De gedraging waarvoor de boete is opgelegd, luidt – kort omschreven – als volgt: voertuig laten staan in park, platsoen, openbare beplantingen of groenstroken.
Betrokkene is het niet eens met de beslissing van de officier van justitie en heeft in het beroepschrift de gronden daarvoor aangevoerd.
In WAHV-zaken biedt de verklaring van een verbalisant in beginsel voldoende grondslag voor de vaststelling van de gedraging. Dit is anders indien de betrokkene voor zijn zaak specifieke feiten en omstandigheden aanvoert die aanleiding geven te twijfelen.
De officier van justitie heeft een aanvullend proces-verbaal laten opmaken door de verbalisant. In dit aanvullend proces-verbaal, ondersteund met foto’s, is het volgende vermeld:
“(…) Ik zag daar toen het voertuig staan in een plantsoen en zag bij het voertuig geen ontheffing liggen. Ik zag ook geen laad- en losactiviteiten. Ik zag bij het voertuig ook geen mensen aanwezig.(…)
De kantonrechter is van oordeel dat uit de stukken die zich in het dossier bevinden – met name uit de aanvullende verklaring van de verbalisant – voldoende blijkt dat de gedraging waarvoor de boete is opgelegd, is verricht. Betrokkene voert aan dat er sprake was van laden en lossen. Dit volgt de kantonrechter niet, omdat de verbalisant geen activiteiten of personen rondom het voertuig heeft gezien. Onder het begrip “onmiddellijk laden en lossen” in het Reglement verkeersregels en verkeerstekens 1990 moet worden verstaan: het onmiddellijk nadat het voertuig tot stilstand is gebracht bij voortduring in- en uitladen van goederen van enige omvang of gewicht gedurende de tijd die daarvoor nodig is.
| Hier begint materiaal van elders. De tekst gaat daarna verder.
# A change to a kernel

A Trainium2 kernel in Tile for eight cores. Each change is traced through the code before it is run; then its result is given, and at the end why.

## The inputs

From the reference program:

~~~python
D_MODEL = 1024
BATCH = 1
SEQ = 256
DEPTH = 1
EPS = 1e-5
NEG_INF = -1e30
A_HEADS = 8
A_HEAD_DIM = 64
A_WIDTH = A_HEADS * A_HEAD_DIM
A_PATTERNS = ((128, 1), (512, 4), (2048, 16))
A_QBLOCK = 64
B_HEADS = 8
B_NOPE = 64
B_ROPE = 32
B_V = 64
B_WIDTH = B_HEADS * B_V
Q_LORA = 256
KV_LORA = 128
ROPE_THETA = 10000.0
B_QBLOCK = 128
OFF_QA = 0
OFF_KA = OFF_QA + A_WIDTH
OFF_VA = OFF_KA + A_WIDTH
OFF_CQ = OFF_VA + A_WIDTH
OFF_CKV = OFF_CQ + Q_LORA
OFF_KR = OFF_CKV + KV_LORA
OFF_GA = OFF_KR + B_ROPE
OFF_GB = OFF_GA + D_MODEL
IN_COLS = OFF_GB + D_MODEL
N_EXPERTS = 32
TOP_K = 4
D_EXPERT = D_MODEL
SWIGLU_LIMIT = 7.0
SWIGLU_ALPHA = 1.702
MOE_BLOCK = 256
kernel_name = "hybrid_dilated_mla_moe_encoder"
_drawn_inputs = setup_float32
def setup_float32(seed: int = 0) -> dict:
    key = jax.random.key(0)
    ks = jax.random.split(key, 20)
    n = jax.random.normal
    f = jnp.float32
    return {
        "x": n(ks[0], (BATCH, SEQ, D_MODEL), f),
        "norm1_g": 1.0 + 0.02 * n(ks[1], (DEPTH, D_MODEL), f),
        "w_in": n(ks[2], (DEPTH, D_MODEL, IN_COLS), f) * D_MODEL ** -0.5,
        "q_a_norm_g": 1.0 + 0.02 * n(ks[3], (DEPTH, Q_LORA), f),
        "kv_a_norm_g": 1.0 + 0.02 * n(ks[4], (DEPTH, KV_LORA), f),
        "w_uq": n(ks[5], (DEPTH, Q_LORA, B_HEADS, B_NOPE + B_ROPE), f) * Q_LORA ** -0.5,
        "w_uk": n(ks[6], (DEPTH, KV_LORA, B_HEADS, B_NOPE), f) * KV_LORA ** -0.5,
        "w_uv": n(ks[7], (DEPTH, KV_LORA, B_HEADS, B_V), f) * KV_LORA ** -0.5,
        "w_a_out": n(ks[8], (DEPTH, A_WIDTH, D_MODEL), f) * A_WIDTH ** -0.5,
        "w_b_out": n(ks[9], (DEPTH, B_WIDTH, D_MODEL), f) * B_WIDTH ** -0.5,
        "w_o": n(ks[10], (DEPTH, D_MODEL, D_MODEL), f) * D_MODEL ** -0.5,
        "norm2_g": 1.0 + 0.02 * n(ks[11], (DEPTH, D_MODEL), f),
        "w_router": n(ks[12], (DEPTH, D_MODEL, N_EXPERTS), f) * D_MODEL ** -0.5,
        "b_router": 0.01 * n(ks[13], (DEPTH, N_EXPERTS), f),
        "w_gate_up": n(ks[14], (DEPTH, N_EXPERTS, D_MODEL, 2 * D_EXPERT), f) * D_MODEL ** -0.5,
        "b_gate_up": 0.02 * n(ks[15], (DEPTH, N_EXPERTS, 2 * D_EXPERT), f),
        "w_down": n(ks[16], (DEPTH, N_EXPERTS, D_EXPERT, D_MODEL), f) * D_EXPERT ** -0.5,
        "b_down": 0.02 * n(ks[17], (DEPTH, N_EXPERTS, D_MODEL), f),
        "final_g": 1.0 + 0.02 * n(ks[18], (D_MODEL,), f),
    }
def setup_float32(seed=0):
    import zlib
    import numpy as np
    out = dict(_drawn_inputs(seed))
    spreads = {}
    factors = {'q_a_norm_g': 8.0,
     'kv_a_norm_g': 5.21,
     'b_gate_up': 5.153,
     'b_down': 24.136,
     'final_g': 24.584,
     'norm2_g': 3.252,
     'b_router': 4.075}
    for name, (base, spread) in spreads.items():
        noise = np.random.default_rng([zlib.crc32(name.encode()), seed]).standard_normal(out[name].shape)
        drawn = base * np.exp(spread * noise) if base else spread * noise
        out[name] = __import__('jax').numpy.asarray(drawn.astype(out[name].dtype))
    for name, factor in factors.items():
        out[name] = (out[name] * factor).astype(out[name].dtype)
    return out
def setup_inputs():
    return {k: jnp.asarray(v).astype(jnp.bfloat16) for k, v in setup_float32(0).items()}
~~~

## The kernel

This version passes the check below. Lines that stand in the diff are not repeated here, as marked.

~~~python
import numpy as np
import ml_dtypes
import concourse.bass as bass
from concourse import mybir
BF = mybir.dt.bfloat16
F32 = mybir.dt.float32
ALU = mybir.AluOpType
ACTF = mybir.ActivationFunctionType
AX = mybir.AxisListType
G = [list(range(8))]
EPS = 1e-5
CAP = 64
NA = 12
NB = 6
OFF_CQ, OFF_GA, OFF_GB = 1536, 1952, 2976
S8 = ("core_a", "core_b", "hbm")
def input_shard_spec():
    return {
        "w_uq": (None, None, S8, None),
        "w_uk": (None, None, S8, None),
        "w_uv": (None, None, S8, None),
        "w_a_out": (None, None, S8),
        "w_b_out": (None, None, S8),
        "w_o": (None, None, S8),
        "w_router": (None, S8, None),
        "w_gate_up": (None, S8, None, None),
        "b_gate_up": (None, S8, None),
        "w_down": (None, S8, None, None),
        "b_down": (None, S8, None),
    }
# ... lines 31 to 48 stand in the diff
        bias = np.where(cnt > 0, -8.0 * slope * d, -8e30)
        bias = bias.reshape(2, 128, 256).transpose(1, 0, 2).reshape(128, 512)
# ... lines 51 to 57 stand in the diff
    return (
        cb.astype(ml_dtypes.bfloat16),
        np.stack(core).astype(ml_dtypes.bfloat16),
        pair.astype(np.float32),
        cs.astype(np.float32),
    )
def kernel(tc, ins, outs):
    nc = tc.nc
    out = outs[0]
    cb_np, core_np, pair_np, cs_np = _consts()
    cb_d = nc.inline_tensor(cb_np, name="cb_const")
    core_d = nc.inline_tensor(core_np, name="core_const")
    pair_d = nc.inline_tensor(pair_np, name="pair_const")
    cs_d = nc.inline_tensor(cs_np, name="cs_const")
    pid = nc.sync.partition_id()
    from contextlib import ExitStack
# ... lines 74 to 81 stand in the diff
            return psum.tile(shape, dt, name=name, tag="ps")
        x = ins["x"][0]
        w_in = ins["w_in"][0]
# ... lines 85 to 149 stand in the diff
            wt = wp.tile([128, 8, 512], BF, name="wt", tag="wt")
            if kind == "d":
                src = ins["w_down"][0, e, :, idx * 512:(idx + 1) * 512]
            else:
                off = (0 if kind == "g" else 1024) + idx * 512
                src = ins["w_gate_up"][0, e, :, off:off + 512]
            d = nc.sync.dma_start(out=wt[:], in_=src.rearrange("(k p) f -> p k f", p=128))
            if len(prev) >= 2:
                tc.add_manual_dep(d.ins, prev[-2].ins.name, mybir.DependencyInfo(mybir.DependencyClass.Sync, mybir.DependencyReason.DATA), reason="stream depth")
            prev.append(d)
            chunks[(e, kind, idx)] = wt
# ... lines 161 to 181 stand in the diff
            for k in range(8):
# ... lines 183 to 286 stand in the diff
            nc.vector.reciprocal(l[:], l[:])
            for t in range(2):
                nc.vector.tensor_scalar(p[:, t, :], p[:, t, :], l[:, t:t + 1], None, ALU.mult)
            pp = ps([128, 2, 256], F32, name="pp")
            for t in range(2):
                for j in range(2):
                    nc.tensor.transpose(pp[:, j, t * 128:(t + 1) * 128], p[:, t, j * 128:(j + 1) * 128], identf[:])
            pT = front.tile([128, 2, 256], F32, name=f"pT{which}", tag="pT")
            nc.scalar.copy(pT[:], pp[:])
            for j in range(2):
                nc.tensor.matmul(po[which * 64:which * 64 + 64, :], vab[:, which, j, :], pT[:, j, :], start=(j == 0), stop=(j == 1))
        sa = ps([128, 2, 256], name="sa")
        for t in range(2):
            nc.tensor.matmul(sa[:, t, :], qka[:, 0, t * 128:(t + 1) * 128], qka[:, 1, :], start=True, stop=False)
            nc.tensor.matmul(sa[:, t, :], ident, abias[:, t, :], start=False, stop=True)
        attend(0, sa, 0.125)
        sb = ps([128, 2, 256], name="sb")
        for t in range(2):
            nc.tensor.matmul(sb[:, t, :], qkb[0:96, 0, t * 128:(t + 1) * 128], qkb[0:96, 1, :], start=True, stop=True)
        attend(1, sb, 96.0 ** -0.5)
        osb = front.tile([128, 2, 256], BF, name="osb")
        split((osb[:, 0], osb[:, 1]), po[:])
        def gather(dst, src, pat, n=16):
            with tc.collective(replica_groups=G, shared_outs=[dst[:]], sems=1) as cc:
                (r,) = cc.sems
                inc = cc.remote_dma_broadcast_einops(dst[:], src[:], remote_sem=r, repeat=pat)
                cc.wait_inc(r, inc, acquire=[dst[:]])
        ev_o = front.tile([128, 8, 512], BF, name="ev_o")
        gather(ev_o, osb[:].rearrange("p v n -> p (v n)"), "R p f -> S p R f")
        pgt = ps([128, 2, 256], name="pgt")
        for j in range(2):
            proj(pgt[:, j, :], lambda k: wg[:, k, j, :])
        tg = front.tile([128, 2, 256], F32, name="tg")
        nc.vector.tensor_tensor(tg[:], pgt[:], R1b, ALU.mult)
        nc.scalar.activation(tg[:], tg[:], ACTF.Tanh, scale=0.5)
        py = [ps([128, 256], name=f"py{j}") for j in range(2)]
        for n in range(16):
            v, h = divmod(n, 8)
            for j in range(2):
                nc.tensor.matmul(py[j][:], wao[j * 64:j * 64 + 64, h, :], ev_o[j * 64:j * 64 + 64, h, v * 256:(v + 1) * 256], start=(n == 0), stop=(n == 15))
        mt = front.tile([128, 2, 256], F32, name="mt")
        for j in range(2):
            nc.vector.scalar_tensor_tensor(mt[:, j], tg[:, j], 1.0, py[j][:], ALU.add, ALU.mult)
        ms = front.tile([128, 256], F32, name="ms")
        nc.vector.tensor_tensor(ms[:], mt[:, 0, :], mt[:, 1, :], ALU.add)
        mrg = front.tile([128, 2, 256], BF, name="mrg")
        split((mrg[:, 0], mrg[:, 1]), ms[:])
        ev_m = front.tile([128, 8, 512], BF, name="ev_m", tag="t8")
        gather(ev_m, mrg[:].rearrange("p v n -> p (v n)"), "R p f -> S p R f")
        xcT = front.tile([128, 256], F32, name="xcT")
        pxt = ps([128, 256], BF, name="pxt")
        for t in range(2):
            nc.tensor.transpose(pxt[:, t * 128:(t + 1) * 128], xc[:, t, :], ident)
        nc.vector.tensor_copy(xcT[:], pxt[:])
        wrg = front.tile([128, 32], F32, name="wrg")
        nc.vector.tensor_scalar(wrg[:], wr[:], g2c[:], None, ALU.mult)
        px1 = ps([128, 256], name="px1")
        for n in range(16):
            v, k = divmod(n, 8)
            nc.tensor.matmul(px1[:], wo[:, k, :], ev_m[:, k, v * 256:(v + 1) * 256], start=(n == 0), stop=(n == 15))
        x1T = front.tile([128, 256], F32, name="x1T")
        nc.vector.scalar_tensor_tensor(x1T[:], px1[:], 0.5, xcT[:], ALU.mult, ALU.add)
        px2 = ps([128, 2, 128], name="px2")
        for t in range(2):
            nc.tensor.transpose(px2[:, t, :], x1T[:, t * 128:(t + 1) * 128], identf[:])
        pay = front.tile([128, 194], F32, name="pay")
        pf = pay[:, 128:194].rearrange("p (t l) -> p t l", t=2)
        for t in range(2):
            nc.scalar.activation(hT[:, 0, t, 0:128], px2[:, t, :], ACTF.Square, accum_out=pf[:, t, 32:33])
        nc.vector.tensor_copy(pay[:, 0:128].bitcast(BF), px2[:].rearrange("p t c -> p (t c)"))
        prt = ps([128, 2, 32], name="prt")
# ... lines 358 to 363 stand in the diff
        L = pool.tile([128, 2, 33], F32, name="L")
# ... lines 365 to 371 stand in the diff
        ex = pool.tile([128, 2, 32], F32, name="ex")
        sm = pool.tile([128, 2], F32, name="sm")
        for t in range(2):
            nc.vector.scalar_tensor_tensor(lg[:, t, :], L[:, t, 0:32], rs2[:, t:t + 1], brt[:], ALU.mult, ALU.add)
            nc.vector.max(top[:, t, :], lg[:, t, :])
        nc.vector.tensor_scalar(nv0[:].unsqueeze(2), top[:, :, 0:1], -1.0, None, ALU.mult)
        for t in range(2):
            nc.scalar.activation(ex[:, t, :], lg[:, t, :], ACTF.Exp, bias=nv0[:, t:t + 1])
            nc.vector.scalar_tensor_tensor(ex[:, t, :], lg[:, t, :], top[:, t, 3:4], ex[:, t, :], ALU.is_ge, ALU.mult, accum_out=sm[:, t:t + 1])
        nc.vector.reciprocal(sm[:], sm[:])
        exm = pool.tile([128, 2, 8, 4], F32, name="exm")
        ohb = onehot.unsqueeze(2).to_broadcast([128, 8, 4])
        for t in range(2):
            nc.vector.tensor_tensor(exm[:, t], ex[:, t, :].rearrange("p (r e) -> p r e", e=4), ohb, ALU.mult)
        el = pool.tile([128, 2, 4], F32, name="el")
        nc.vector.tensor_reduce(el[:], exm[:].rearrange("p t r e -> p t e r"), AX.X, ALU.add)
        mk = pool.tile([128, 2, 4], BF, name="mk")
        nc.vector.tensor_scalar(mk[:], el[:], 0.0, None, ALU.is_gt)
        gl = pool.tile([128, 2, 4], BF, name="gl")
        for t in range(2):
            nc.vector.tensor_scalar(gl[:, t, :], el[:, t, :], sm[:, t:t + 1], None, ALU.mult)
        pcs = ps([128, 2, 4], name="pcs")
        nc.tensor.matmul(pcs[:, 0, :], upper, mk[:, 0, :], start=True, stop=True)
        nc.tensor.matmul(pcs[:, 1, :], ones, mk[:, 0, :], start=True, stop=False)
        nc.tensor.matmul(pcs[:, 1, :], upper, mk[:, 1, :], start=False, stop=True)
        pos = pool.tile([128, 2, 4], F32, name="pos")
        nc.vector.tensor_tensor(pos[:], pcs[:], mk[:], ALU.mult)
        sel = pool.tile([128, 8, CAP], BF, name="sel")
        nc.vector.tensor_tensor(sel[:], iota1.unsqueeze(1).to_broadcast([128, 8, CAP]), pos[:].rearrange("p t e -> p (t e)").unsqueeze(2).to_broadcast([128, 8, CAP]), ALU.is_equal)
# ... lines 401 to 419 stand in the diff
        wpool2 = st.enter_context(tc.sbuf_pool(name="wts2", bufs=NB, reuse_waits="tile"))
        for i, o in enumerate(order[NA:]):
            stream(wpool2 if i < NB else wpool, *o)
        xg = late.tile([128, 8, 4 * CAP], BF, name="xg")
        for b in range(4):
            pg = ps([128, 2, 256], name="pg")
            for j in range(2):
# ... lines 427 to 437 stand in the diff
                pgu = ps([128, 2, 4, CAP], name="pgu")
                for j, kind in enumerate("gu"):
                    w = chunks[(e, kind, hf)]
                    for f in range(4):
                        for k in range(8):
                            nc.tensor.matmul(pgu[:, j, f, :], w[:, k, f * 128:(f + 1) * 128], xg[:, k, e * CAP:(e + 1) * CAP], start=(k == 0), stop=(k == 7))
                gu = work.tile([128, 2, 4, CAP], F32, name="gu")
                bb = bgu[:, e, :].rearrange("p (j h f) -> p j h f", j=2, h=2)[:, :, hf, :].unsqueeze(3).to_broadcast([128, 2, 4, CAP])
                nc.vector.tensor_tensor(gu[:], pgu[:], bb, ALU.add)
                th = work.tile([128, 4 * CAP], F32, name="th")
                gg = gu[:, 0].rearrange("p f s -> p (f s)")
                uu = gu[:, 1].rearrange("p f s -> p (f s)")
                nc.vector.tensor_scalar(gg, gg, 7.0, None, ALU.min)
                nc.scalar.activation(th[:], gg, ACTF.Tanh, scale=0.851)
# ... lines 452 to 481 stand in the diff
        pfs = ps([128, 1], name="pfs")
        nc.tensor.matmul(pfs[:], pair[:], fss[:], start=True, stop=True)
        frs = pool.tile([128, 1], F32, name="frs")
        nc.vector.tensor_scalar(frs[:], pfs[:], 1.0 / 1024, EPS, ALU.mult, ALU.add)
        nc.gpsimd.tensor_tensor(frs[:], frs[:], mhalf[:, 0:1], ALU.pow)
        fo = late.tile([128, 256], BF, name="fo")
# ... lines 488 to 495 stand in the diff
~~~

Voor de beantwoording van de vraag of sprake is van “onmiddellijk laden en lossen van goederen” in vorenbedoelde zin is, anders dan de betrokkene kennelijk meent, derhalve niet beslissend of het motorrijtuig stilstaat met het oog op laden en lossen van goederen, maar of er daadwerkelijk wordt geladen en gelost.
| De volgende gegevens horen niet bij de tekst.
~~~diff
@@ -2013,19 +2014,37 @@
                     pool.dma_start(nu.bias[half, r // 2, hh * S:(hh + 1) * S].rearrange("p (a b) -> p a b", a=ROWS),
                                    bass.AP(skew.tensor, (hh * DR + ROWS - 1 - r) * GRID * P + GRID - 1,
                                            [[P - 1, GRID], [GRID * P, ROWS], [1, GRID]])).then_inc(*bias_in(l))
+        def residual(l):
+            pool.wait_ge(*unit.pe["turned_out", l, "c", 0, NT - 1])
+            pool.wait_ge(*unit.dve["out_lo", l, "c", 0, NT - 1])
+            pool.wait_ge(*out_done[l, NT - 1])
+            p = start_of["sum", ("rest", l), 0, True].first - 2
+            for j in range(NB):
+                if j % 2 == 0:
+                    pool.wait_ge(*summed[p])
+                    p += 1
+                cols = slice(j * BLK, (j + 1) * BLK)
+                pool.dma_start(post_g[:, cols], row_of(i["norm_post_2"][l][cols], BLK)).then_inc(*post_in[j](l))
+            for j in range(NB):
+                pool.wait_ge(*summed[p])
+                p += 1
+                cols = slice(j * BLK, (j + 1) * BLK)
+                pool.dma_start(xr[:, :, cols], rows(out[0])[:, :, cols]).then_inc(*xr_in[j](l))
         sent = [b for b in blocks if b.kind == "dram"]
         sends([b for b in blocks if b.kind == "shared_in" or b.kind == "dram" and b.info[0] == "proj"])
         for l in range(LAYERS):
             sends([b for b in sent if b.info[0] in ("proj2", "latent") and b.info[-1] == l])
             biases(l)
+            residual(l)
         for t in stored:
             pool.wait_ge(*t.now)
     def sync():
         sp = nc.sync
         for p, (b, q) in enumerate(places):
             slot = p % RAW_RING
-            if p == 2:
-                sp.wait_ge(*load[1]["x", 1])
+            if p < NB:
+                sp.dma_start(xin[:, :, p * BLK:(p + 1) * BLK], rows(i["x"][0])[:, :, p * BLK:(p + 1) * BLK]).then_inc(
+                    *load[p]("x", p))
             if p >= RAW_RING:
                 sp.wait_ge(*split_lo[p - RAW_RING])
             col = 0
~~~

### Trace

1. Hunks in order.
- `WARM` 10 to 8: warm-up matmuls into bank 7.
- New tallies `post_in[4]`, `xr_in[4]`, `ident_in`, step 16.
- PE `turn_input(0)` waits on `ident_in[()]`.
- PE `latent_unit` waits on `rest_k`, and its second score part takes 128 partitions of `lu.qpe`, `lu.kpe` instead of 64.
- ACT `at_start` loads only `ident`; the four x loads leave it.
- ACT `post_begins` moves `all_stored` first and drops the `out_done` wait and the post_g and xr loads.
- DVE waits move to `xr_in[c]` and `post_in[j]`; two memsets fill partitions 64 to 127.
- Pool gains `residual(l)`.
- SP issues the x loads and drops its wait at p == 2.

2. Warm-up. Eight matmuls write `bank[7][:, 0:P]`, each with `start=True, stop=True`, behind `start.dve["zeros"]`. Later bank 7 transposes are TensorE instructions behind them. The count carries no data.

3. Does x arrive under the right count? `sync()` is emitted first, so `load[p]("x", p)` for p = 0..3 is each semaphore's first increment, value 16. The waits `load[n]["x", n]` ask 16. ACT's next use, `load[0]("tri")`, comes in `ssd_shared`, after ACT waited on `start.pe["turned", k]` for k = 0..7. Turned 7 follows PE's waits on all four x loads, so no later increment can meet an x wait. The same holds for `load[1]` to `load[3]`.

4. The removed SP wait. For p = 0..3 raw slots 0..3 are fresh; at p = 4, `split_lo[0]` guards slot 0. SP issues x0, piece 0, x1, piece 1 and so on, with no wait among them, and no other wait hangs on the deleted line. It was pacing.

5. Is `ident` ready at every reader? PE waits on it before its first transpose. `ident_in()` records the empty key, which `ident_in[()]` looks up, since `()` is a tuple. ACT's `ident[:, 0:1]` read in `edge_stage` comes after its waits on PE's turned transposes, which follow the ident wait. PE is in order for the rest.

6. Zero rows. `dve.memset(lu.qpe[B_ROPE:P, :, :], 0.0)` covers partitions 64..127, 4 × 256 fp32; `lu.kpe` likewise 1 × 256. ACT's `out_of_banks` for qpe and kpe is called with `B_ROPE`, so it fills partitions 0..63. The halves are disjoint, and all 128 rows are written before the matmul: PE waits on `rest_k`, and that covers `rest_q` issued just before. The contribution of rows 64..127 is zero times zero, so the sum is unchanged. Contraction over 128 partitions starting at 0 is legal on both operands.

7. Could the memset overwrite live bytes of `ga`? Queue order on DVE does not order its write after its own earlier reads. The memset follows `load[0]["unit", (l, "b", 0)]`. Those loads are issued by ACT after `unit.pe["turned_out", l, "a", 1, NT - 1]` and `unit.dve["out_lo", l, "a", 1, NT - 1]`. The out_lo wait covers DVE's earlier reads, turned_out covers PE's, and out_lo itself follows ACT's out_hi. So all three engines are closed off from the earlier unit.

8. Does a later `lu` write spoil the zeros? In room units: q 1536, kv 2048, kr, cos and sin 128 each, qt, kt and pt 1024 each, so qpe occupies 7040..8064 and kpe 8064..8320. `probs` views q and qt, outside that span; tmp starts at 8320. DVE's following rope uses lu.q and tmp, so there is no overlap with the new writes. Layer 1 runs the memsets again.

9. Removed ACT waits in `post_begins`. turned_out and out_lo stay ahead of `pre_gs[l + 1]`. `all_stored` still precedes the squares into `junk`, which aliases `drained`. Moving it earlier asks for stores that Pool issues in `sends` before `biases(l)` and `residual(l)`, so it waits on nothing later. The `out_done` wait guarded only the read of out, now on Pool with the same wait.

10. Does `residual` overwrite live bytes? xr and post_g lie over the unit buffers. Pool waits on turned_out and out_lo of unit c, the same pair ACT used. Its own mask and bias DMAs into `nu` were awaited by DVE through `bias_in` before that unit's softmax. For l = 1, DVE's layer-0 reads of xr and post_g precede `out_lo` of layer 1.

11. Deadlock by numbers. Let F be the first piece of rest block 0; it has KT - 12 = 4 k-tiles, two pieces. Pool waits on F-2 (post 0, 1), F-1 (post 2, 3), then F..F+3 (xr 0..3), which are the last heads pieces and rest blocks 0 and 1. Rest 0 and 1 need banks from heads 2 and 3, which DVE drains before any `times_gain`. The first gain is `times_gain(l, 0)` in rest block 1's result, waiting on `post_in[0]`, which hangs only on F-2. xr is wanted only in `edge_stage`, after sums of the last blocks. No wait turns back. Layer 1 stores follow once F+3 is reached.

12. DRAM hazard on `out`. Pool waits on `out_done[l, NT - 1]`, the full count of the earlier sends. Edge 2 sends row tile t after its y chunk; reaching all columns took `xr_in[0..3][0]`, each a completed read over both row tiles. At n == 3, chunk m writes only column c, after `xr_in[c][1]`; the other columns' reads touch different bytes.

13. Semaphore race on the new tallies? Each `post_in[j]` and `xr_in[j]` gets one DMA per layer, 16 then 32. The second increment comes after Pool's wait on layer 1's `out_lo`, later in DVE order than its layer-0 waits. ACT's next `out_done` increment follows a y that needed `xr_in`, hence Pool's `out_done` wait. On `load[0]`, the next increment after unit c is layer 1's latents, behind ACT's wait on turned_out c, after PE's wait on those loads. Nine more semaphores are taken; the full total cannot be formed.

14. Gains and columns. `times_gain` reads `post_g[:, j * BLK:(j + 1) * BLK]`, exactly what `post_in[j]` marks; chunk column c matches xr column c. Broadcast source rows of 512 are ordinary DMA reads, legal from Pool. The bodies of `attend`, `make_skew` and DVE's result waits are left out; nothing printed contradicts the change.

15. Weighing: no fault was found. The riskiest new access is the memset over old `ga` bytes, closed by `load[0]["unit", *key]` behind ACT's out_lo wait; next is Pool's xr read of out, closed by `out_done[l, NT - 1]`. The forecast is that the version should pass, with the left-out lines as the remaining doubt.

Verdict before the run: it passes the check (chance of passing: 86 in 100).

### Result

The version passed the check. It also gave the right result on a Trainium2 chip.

Betrokkene heeft daarnaast aangegeven dat meerdere personen zich schuldig maakten aan dezelfde gedraging als die betrokkene wordt verweten. Iedere weggebruiker die zich niet aan de verkeersregels houdt loopt het risico om bekeurd te worden. Het is daarom niet relevant of meerdere personen al dan niet zijn bekeurd voor dezelfde gedraging.
Een gedoogbeleid, zoals betrokkene stelt, is niet aan de orde. In principe hadden de handhavers elke keer een boete mogen opleggen, want het voertuig mag daar niet staan. Dat ligt in de risicosfeer van betrokkene. De boete is dus terecht opgelegd. De kantonrechter ziet in hetgeen betrokkene heeft aangevoerd ook geen reden om de boete te matigen.

De uitspraak

De kantonrechter:
‒ verklaart het beroep ongegrond.
Deze uitspraak is gedaan door mr. B. Voogd, kantonrechter, bijgestaan door de griffier, en in het openbaar uitgesproken.
De griffier De kantonrechter
Tegen deze uitspraak kan op grond van artikel 14 WAHV hoger beroep worden ingesteld bij het gerechtshof Arnhem-Leeuwarden, binnen 6 weken na de hieronder vermelde dag van toezending. Hoger beroep is in beginsel alleen mogelijk als de boete in de uitspraak is bepaald op een bedrag van meer dan € 70,00. Het beroepschrift moet worden verzonden aan de afdeling Kanton van de rechtbank Noord-Holland, Postbus 251, 1800 BG Alkmaar. De wet gaat uit van een geheel schriftelijke procedure in hoger beroep, tenzij door u bij het beroepschrift uitdrukkelijk om een mondelinge behandeling van de zaak is verzocht.
Het instellen van hoger beroep per e-mail is niet mogelijk.